--- RAW DATA Enclosed Below ---
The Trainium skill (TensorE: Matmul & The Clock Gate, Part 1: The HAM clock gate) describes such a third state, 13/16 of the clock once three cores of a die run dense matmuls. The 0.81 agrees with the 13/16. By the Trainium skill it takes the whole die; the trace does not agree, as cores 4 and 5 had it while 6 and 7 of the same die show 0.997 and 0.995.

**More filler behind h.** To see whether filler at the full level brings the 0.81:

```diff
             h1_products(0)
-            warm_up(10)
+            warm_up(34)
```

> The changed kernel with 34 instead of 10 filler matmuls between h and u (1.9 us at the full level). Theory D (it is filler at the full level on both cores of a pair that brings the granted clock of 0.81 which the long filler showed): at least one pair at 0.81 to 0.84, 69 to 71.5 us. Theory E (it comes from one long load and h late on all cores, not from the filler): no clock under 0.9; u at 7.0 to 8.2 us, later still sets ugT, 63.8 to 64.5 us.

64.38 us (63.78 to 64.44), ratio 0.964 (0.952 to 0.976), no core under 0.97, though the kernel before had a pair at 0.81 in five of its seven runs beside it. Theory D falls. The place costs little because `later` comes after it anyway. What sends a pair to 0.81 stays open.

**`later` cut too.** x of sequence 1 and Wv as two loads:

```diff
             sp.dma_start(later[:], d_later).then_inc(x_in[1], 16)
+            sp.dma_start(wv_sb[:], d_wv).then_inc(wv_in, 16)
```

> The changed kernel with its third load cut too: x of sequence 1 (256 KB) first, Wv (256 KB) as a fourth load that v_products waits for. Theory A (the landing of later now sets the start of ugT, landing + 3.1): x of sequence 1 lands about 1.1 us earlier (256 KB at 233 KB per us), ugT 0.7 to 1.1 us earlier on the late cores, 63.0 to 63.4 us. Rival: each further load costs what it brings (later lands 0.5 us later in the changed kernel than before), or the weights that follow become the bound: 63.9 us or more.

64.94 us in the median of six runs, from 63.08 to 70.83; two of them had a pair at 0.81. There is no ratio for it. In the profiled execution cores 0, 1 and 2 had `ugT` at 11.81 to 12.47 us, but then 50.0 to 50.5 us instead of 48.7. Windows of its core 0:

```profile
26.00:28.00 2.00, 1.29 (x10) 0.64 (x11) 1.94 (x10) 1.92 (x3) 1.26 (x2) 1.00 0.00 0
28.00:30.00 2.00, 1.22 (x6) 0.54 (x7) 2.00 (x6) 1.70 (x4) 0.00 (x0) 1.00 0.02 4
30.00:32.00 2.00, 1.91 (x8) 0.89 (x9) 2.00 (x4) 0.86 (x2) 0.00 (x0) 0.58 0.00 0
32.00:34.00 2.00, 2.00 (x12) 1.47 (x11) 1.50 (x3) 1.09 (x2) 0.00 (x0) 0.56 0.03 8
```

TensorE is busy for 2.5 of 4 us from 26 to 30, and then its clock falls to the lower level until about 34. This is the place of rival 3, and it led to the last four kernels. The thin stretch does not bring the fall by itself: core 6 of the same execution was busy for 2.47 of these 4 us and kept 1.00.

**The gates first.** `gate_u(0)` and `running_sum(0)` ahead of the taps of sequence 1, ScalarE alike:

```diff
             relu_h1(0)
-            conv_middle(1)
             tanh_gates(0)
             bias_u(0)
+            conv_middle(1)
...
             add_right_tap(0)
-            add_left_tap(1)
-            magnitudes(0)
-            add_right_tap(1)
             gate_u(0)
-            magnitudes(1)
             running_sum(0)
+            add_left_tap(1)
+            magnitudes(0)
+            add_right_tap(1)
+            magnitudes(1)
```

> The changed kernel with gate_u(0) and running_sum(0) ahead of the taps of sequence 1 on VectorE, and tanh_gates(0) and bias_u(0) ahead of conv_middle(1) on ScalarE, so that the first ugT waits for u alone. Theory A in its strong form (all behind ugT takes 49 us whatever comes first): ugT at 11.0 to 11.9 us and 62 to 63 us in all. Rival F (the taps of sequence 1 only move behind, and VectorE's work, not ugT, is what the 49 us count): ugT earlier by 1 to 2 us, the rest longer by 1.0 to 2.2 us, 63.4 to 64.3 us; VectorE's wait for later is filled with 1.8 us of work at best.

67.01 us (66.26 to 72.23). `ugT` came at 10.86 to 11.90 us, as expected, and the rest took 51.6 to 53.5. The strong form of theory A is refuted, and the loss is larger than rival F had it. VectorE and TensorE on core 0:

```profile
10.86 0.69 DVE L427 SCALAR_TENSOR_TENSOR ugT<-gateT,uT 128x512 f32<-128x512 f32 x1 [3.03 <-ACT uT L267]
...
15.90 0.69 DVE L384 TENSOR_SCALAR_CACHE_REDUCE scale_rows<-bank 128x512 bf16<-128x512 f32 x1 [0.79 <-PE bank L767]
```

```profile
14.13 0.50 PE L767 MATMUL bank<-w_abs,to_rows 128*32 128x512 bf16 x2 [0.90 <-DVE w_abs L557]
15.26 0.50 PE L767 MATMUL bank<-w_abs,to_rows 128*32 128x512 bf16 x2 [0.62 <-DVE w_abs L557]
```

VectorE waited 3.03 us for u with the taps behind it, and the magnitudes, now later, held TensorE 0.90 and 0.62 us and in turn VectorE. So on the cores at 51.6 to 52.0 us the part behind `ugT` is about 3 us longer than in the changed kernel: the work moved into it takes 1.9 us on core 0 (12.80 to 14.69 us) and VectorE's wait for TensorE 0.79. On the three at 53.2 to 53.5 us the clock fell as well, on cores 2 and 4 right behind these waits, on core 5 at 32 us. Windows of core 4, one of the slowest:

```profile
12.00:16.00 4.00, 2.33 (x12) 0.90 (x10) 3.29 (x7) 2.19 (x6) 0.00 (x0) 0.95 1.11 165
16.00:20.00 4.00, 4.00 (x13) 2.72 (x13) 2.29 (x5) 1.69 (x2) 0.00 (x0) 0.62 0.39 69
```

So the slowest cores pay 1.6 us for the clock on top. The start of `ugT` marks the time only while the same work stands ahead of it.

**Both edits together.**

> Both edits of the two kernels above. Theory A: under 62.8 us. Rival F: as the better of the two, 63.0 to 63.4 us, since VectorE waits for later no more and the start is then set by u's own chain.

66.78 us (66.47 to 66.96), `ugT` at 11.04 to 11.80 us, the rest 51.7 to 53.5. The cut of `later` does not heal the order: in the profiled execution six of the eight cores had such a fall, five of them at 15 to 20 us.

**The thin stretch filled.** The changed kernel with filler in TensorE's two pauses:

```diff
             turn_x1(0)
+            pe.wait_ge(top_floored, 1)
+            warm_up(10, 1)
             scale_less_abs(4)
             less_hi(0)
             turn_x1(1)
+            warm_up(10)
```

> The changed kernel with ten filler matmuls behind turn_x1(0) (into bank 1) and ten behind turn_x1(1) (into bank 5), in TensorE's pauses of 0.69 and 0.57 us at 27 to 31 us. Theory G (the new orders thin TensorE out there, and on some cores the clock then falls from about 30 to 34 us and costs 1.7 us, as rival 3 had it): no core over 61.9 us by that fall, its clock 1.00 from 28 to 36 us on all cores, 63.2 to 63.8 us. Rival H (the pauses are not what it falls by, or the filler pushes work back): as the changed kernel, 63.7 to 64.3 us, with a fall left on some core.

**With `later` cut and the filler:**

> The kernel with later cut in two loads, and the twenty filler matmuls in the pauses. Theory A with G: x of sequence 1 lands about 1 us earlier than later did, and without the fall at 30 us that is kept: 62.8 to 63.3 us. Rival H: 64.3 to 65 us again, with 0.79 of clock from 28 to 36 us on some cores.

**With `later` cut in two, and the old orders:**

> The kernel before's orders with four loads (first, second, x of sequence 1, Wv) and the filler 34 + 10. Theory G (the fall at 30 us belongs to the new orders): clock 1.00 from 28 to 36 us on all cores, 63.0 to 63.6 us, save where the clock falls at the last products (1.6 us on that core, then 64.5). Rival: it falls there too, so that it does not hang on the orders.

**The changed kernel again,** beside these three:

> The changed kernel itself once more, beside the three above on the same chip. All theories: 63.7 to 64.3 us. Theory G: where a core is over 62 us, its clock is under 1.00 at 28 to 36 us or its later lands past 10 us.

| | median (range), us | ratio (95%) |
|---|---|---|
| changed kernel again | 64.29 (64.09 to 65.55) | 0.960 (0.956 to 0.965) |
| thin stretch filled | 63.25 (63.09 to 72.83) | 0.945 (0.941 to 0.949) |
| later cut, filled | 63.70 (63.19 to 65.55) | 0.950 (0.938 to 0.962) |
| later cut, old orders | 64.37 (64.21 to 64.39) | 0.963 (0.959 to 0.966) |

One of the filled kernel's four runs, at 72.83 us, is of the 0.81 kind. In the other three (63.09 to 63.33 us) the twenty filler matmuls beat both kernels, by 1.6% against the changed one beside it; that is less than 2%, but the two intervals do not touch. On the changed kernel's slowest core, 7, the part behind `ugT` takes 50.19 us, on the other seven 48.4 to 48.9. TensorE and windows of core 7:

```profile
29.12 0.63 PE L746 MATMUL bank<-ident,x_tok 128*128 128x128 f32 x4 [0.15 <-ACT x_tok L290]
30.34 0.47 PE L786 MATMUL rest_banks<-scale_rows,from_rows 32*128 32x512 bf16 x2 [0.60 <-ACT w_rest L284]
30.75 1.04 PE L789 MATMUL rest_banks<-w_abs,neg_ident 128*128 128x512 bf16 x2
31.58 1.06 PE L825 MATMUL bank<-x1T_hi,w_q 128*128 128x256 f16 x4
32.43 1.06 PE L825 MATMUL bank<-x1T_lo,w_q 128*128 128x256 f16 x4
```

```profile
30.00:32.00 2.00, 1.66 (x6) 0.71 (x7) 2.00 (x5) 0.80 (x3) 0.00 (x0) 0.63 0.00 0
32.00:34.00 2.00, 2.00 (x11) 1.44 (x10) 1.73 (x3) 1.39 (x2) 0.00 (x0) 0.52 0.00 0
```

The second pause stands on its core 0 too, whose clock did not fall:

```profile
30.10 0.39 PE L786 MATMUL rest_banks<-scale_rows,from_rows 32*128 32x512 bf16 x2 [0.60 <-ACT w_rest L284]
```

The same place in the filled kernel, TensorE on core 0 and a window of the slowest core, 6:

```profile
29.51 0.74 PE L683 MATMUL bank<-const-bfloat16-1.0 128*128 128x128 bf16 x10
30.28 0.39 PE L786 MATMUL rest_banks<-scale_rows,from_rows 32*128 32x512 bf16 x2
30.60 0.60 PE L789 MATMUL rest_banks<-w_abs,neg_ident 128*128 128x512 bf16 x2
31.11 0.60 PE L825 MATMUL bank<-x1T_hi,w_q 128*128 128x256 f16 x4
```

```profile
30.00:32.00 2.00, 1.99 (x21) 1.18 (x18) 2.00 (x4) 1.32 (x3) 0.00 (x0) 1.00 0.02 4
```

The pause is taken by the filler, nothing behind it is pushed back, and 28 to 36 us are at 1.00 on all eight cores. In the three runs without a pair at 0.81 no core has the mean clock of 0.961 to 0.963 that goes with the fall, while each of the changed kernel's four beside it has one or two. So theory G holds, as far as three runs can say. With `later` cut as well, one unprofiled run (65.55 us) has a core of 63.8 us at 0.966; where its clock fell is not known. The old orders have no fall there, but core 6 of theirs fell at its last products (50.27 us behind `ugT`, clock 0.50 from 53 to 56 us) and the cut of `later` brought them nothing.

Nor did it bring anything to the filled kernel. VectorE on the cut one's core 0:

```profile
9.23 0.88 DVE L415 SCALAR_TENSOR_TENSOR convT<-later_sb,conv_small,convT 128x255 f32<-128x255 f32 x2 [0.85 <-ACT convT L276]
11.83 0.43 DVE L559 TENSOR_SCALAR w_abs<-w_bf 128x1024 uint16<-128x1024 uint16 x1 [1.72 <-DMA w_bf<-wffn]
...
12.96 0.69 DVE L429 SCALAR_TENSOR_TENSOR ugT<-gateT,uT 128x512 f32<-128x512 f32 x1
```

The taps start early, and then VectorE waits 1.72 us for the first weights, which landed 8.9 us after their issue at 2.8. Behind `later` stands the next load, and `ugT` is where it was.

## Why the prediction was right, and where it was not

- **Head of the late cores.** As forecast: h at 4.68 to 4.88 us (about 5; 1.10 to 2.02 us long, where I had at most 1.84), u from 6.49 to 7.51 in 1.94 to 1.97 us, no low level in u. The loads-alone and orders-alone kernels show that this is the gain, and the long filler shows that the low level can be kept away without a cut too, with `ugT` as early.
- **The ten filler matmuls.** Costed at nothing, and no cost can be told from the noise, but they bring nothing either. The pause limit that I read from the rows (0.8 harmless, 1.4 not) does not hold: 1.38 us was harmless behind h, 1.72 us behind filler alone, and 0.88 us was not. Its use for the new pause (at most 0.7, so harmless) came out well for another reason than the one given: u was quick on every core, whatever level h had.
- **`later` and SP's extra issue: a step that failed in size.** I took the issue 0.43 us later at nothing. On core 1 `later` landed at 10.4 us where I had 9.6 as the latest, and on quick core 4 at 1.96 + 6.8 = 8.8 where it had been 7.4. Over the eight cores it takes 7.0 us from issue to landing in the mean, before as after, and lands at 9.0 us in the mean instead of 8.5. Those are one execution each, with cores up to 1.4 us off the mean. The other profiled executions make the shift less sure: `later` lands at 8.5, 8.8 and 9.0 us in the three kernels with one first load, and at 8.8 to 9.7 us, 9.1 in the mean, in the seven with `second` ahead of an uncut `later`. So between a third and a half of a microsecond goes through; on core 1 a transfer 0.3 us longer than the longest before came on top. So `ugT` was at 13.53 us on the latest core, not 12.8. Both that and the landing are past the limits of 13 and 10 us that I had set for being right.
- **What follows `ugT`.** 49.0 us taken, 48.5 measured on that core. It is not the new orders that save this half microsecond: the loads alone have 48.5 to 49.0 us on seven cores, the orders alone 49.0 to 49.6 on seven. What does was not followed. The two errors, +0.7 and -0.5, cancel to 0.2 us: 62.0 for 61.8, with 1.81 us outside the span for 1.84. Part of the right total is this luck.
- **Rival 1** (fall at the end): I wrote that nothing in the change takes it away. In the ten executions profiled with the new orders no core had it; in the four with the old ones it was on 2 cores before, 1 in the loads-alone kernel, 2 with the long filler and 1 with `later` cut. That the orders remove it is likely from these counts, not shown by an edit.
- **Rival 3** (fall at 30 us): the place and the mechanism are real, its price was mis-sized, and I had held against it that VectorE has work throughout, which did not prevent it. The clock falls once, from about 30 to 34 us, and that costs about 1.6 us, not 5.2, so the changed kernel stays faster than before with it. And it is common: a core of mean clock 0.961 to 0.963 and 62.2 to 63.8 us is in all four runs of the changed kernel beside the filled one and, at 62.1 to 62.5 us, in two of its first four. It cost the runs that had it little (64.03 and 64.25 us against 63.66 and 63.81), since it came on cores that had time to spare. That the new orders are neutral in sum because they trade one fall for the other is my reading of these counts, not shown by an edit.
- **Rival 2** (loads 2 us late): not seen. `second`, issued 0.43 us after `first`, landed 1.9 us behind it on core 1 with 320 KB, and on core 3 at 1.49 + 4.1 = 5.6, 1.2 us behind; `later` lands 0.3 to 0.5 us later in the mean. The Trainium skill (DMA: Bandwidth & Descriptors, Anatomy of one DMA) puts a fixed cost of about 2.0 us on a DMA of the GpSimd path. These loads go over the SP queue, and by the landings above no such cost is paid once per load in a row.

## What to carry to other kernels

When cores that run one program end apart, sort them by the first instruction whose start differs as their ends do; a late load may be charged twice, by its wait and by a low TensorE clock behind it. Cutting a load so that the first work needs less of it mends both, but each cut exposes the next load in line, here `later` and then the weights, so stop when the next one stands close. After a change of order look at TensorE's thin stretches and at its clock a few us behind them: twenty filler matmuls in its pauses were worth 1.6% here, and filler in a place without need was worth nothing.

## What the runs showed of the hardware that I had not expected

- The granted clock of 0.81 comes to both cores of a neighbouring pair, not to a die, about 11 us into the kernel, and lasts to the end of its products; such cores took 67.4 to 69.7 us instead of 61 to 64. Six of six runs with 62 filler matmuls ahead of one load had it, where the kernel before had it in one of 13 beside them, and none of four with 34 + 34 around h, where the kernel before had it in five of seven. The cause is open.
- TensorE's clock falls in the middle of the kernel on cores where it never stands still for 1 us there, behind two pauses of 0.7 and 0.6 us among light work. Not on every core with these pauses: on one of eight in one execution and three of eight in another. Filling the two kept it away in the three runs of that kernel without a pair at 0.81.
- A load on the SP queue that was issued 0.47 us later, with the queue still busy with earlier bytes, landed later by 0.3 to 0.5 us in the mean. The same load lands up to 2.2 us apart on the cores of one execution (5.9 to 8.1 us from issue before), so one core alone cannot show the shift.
--- End of Enclosed RAW DATA ---
### EXERCISE
Give only the number of lines in the data that hold the word "edits".

### TASK ANSWER
2